Anche includere il nucleare in una lista di attività transitorie non sarebbe la scelta giusta, proseguono i tecnici della Commissione: questa categoria è pensata per evitare di restare agganciati a una data tecnologia o fonte energetica per troppo tempo, ma i tempi del nucleare sono molto lunghi. “Le centrali nucleari a fissione richiedono almeno 10 anni per essere costruite (con esperienze recenti che indicano addirittura 20 anni per l’EPR), mentre devono rimanere operative per 50-60 anni“.
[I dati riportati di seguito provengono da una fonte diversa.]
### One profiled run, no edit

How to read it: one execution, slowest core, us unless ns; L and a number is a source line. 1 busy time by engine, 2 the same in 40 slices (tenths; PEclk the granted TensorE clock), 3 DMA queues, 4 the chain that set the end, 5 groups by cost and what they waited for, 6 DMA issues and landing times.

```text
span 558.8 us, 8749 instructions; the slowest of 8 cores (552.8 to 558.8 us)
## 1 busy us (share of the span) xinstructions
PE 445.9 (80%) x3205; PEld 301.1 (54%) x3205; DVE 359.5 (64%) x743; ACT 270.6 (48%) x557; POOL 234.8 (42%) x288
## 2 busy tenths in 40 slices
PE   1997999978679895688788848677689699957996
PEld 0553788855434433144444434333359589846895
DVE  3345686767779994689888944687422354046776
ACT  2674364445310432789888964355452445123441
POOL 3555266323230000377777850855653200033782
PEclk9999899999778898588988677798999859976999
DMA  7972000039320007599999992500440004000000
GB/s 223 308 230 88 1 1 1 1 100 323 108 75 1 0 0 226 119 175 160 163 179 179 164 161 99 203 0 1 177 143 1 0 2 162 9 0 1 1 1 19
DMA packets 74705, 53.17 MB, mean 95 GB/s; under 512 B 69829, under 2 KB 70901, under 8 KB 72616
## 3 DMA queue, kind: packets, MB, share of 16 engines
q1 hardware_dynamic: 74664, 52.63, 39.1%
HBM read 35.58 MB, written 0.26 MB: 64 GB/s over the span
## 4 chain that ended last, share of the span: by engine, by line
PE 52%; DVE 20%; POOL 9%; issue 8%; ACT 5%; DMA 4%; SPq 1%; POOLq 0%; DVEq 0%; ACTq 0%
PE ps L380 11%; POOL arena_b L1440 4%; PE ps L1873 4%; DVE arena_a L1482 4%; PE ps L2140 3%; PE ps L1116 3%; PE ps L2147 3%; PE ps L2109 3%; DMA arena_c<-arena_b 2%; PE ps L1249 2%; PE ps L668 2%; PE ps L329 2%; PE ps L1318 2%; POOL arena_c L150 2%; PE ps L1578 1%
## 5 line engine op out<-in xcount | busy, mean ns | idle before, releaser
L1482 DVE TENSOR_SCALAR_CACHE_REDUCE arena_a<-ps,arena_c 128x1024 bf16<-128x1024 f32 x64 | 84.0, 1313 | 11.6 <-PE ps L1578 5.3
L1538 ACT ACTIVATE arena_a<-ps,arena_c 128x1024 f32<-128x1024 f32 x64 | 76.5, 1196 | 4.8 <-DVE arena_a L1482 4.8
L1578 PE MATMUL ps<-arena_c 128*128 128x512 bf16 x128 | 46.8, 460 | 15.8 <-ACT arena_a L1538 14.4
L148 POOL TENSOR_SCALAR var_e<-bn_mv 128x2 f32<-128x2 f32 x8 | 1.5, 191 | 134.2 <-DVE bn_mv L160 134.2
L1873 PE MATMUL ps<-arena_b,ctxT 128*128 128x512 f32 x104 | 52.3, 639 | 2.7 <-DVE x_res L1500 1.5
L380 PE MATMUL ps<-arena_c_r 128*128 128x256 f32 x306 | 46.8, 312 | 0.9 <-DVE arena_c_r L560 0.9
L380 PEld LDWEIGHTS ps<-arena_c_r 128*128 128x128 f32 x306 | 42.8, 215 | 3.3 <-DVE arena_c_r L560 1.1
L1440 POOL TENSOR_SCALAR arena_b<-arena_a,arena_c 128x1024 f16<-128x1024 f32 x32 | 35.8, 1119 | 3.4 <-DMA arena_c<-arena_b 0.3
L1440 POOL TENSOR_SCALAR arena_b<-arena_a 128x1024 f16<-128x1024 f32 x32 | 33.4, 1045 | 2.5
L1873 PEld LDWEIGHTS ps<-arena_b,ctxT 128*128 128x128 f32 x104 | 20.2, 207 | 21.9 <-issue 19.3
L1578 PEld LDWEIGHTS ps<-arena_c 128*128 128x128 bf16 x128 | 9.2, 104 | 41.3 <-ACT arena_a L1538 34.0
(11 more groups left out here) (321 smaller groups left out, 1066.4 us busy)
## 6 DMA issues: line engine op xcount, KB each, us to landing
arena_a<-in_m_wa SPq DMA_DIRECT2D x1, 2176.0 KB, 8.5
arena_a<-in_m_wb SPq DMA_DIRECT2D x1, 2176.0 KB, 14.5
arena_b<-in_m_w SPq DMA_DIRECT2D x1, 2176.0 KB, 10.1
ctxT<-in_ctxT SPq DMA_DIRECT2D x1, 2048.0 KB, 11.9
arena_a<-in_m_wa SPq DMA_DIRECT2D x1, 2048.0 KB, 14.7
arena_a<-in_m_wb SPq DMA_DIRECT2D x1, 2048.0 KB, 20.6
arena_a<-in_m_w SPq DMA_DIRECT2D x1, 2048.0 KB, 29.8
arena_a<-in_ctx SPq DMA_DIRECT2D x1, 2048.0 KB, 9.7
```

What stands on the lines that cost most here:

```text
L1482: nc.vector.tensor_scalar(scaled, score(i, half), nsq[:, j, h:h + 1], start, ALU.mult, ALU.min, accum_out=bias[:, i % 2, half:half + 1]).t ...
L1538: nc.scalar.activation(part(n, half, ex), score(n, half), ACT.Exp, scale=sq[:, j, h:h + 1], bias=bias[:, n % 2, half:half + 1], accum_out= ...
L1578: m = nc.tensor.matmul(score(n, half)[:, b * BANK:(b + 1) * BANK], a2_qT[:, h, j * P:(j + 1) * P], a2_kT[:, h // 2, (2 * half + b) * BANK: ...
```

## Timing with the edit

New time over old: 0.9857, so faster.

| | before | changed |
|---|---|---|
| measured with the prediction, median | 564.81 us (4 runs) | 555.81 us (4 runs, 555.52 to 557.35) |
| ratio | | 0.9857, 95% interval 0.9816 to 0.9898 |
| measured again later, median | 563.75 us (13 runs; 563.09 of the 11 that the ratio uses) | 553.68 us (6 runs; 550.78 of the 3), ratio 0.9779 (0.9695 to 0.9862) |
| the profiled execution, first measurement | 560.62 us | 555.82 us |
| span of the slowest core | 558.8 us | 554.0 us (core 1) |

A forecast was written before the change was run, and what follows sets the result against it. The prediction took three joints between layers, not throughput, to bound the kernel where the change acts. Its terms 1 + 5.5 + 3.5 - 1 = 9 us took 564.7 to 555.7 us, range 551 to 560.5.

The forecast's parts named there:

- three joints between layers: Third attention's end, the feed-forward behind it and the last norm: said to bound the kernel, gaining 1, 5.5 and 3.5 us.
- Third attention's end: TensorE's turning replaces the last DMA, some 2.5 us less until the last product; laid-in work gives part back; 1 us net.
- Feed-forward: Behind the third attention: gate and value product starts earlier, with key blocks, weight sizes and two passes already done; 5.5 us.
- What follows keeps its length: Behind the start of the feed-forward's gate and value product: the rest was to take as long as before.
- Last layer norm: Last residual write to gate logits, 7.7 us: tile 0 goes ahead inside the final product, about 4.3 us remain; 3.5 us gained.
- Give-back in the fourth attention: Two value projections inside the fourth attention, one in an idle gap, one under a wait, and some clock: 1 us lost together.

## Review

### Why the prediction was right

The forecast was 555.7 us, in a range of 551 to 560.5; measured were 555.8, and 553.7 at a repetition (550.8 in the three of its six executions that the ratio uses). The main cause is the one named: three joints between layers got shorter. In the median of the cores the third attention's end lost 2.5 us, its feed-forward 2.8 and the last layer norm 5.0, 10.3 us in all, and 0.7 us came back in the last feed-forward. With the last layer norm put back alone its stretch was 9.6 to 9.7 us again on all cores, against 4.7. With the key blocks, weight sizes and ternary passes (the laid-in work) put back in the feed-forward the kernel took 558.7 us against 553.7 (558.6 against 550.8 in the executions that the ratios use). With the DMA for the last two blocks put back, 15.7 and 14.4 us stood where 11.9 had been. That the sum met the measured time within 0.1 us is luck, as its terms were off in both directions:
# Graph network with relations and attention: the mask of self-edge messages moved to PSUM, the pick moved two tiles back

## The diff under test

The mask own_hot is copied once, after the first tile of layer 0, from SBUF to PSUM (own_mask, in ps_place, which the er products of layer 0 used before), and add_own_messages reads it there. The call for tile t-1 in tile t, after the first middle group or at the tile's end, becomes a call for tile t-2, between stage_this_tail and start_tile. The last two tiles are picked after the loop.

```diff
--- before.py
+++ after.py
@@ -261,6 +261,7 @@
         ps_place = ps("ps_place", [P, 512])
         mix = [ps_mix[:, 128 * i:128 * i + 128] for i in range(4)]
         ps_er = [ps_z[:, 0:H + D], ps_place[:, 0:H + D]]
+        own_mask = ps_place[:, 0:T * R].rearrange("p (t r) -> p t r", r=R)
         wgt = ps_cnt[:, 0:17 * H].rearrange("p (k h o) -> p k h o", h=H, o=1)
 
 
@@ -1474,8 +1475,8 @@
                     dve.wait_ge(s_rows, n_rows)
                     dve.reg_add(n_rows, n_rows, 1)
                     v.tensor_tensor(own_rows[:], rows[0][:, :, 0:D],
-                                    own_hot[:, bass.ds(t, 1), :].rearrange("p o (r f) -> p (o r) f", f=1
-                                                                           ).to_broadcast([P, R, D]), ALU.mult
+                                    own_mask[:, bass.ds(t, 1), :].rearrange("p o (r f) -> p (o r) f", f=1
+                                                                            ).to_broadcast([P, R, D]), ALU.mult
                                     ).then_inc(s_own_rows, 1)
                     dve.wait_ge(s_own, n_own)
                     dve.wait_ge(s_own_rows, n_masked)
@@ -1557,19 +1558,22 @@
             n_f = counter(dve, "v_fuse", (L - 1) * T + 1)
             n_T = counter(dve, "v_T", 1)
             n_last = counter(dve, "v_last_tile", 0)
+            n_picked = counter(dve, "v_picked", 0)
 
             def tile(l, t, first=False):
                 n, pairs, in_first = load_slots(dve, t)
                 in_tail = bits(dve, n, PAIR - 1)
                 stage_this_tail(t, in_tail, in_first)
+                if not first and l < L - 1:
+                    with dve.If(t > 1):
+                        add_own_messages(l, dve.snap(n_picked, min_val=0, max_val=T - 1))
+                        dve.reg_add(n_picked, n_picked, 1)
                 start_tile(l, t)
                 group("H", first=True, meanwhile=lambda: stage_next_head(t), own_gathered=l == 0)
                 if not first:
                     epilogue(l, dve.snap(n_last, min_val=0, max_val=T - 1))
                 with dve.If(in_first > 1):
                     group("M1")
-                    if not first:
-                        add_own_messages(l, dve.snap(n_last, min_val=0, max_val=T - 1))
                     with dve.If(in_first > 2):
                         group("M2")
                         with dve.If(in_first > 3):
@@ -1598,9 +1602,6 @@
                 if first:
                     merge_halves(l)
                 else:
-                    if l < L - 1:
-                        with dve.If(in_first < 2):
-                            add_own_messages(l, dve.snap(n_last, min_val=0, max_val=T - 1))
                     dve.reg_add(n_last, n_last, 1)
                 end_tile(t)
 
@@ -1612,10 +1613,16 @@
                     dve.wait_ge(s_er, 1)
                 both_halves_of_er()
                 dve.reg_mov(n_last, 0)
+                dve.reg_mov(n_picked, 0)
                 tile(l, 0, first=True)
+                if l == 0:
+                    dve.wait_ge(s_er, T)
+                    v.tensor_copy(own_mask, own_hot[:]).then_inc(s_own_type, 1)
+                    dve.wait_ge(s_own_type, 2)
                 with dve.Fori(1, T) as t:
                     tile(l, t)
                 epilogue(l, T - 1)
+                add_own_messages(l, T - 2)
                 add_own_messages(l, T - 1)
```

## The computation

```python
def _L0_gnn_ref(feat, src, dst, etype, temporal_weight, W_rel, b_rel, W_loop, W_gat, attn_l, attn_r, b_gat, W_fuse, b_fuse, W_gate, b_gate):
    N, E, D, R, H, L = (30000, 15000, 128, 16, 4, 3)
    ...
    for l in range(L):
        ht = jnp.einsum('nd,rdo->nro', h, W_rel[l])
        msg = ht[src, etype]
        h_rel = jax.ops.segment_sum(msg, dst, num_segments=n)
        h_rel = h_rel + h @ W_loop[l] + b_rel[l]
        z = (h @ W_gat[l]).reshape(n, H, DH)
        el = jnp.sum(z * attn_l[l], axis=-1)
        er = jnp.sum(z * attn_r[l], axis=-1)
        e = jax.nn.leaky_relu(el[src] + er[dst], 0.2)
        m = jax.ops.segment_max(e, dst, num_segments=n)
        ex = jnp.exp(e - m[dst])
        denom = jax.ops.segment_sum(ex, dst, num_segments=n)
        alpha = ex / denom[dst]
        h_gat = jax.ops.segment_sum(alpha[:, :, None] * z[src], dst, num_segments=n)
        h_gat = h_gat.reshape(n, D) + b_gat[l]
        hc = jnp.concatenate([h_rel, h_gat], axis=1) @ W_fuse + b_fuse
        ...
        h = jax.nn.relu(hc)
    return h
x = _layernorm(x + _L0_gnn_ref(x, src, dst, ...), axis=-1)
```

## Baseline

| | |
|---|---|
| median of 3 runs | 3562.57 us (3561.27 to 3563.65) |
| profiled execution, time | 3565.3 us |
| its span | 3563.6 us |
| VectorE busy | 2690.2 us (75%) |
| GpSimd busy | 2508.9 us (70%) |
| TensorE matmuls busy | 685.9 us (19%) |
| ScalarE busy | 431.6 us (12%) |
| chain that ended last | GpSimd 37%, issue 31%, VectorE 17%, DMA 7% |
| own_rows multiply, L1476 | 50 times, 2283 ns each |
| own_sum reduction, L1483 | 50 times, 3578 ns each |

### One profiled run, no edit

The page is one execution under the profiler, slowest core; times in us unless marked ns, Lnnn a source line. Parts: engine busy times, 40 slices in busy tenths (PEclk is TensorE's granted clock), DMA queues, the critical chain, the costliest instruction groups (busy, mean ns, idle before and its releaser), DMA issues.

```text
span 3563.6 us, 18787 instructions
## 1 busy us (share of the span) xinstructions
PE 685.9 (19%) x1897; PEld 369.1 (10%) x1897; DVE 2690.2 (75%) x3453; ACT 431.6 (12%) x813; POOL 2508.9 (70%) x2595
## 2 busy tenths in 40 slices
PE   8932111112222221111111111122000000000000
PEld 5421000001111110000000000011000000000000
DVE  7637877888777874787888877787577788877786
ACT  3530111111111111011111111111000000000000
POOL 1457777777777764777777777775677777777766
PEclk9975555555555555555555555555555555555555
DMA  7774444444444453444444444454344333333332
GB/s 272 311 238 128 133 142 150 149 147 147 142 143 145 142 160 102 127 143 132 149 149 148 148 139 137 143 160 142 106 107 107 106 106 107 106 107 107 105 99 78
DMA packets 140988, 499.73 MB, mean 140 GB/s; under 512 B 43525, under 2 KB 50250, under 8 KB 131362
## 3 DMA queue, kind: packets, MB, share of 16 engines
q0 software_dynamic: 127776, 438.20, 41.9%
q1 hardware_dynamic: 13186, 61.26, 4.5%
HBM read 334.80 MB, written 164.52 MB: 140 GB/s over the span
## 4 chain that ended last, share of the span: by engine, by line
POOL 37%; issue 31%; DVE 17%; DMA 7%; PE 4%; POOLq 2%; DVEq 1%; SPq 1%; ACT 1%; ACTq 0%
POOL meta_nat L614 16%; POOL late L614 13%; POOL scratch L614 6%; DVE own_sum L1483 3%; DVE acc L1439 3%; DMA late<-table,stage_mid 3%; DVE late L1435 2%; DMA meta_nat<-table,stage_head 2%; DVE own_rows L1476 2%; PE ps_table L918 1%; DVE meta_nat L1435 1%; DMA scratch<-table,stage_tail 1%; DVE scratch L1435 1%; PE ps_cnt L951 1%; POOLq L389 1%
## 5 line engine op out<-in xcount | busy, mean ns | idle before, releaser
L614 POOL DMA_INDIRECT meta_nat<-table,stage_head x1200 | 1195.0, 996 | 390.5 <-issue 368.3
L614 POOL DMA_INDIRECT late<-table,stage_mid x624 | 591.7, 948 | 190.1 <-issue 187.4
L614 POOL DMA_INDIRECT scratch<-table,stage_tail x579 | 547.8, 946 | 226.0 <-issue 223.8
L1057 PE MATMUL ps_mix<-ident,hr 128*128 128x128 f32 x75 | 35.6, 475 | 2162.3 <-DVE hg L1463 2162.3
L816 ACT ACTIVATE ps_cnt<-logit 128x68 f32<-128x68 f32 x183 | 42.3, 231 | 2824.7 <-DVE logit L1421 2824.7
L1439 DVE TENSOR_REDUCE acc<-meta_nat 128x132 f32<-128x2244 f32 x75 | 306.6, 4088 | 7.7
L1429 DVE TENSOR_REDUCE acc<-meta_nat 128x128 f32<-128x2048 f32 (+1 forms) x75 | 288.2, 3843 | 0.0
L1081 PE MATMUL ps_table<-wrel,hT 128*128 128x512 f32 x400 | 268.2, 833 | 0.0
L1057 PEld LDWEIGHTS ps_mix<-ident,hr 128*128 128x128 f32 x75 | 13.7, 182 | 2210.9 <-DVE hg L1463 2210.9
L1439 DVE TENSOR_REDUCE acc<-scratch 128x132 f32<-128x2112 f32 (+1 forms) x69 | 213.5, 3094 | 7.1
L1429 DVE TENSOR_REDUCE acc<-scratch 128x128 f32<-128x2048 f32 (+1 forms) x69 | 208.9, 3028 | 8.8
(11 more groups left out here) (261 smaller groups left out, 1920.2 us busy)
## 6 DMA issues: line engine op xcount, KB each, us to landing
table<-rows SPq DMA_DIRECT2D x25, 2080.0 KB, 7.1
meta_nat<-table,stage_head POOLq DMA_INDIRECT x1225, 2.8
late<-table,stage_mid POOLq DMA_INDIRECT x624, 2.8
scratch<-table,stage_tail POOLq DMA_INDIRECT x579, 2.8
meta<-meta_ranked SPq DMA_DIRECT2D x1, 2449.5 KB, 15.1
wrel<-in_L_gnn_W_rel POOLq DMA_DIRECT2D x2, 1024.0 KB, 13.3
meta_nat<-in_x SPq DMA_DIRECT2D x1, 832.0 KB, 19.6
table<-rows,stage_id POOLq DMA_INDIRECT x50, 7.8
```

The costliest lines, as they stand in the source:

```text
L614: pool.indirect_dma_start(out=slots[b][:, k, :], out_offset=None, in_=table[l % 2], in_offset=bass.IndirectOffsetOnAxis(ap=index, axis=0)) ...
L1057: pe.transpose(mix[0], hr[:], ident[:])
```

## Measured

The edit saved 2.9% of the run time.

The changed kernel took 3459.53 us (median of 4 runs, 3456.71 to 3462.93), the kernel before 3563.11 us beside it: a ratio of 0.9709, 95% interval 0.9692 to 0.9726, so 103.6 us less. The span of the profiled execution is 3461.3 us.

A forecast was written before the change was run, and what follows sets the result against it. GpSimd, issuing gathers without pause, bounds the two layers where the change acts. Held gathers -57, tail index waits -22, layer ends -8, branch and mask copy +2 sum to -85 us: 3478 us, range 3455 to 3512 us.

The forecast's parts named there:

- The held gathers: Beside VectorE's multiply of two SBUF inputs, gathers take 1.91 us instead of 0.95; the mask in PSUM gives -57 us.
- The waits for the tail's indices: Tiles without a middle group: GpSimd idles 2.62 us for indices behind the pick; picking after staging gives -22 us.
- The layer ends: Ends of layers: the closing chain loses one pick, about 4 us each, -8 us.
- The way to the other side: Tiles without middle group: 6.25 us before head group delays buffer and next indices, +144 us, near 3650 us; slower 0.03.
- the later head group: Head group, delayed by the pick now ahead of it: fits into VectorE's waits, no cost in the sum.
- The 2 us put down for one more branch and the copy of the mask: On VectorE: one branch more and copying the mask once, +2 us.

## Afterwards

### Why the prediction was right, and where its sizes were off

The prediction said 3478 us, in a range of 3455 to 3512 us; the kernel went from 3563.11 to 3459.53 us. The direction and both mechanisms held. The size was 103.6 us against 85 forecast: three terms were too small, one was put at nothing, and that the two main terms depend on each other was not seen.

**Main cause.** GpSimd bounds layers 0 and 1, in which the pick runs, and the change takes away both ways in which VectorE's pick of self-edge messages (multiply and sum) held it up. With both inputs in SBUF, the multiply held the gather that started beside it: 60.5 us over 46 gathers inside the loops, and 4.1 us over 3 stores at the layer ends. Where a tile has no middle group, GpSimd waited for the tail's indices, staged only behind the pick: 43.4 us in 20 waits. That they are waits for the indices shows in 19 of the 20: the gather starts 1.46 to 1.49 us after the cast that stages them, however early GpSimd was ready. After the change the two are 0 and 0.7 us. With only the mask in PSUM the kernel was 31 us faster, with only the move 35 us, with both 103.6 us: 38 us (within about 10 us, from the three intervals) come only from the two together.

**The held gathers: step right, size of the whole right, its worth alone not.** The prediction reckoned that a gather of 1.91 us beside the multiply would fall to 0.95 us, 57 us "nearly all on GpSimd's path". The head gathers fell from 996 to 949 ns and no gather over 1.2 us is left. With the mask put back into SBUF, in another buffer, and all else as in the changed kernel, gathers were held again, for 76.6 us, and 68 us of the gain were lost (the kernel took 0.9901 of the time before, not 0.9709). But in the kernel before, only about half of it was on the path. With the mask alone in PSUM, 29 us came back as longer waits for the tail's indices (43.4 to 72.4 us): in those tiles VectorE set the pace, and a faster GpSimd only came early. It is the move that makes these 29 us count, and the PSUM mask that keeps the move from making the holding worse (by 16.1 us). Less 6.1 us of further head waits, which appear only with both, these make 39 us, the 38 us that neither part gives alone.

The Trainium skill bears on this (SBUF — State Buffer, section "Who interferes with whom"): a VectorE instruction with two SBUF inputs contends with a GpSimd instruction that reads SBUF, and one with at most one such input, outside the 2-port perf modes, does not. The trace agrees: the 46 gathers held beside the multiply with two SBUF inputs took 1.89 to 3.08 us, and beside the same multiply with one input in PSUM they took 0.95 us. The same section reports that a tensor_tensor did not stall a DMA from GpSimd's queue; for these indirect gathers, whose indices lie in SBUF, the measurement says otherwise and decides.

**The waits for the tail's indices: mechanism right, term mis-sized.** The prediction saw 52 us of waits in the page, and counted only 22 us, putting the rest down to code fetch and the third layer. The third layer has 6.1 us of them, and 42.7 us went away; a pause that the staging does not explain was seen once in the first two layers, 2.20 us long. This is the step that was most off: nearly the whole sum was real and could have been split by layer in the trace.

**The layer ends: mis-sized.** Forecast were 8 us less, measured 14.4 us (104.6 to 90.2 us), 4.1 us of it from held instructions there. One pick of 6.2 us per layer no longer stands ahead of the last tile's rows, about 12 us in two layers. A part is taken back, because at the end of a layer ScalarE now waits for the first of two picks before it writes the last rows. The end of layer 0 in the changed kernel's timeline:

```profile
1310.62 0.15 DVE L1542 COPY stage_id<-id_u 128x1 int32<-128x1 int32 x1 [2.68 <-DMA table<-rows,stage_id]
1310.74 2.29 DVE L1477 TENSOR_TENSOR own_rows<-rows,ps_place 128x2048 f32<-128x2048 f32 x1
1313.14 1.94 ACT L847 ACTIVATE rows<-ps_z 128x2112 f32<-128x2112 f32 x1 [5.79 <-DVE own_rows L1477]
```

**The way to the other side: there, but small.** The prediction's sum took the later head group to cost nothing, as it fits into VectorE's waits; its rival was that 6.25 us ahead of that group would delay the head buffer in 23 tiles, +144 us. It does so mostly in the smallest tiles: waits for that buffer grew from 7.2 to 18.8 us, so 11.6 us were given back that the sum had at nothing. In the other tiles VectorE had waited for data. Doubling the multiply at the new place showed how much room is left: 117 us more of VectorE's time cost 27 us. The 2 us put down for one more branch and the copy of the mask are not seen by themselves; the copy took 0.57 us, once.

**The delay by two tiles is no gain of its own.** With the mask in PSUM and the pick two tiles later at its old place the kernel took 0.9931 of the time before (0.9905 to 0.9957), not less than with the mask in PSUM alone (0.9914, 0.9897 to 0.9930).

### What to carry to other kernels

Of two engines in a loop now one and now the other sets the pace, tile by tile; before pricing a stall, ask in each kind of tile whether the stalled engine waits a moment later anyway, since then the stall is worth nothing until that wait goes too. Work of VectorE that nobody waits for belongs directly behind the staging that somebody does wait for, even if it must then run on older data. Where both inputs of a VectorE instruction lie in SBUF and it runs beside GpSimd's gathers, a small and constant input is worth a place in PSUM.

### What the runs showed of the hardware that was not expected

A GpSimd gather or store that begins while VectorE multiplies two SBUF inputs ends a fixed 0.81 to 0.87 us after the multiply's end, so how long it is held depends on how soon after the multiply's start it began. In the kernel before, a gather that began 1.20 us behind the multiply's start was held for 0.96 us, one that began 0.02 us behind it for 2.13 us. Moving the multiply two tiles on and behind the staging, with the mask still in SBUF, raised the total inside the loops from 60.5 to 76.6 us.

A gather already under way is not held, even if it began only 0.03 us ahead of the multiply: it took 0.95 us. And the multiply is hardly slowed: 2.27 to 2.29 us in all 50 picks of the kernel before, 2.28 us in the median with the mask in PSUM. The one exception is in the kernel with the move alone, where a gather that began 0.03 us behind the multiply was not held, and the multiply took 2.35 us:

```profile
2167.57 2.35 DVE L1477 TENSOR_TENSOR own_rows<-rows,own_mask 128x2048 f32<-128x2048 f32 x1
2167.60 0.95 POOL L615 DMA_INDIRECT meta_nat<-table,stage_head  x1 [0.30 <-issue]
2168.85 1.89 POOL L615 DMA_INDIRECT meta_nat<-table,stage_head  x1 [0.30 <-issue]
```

Poi c’è lo smantellamento, “che richiederà altri 20-50 anni“. In totale, “la decisione di costruire nuove centrali nucleari blocca le società per circa 80-130 anni, senza contare gli anni necessari per stoccare il combustibile esaurito o smaltire le scorie di alto livello“.
Il problema dello smaltimento è serio
Uno dei principali problemi delle centrali nucleari è cosa fare delle barre di combustibile esaurito. I loro livelli di radioattività sono così alti che dovranno passare varie migliaia di anni prima che siano innocue per l’ambiente. Fino ad allora, devono essere isolate.
Lo smaltimento geologico in profondità si è imposto come la soluzione più pragmatica per il problema della gestione dei residui nucleari, battendo sia l’affondamento in alto mare che il lancio nello spazio (ma ci rendiamo conto?). Il punto debole critico dello smaltimento a profondità geologica è la minaccia di fuga di radionuclidi dal deposito.
Una ricerca sostenuta dal programma quadro EURATOM si è concentrata sulla geosfera, la regione tampone tra il deposito e la biosfera. Mentre con il progetto RETROCK, lo SKI (Swedish Nuclear Power Inspectorate) ha misurato l’idoneità degli odierni modelli computerizzati di valutare correttamente il rischio di qualsiasi sito determinato, simulando i processi più importanti: decadimento radioattivo, trasporto e fenomeni che descrivono come i radionuclidi sfuggono nelle fasi gassosa, liquida e solida.
C’è molto poco da stare allegri e – visto come sono gestiti i rifiuti tossici in Italia – c’è anche poco da fidarsi.
Cosa di dice in Italia?
Il titolare del ministero della Transizione Ecologica – Roberto Cingolani – richiama la necessità di ragionare fuori dagli schemi ideologici che hanno contraddistinto i decenni passati, e invita a “guardare i numeri”. E, con approccio “tecnico” spalanca la porta a gas e atomo: “Fermo restando che è stato fatto un referendum dove si è detto che non vogliamo il nucleare di 1° e 2° generazione, si stanno affacciando tecnologie di 4° generazione senza uranio arricchito e acqua pesante. Ci sono Paesi che stanno investendo su questa tecnologia, forse non ancora matura ma prossima ad essere matura. Se ad un certo momento si verificasse che i chili di rifiuto radioattivo diventino pochissimi, la sicurezza elevata e il costo basso, sarebbe da folli non considerare questa tecnologia“.
I 13 membri del comitato scientifico sembrano aver risposto anche al ministro Cingolani.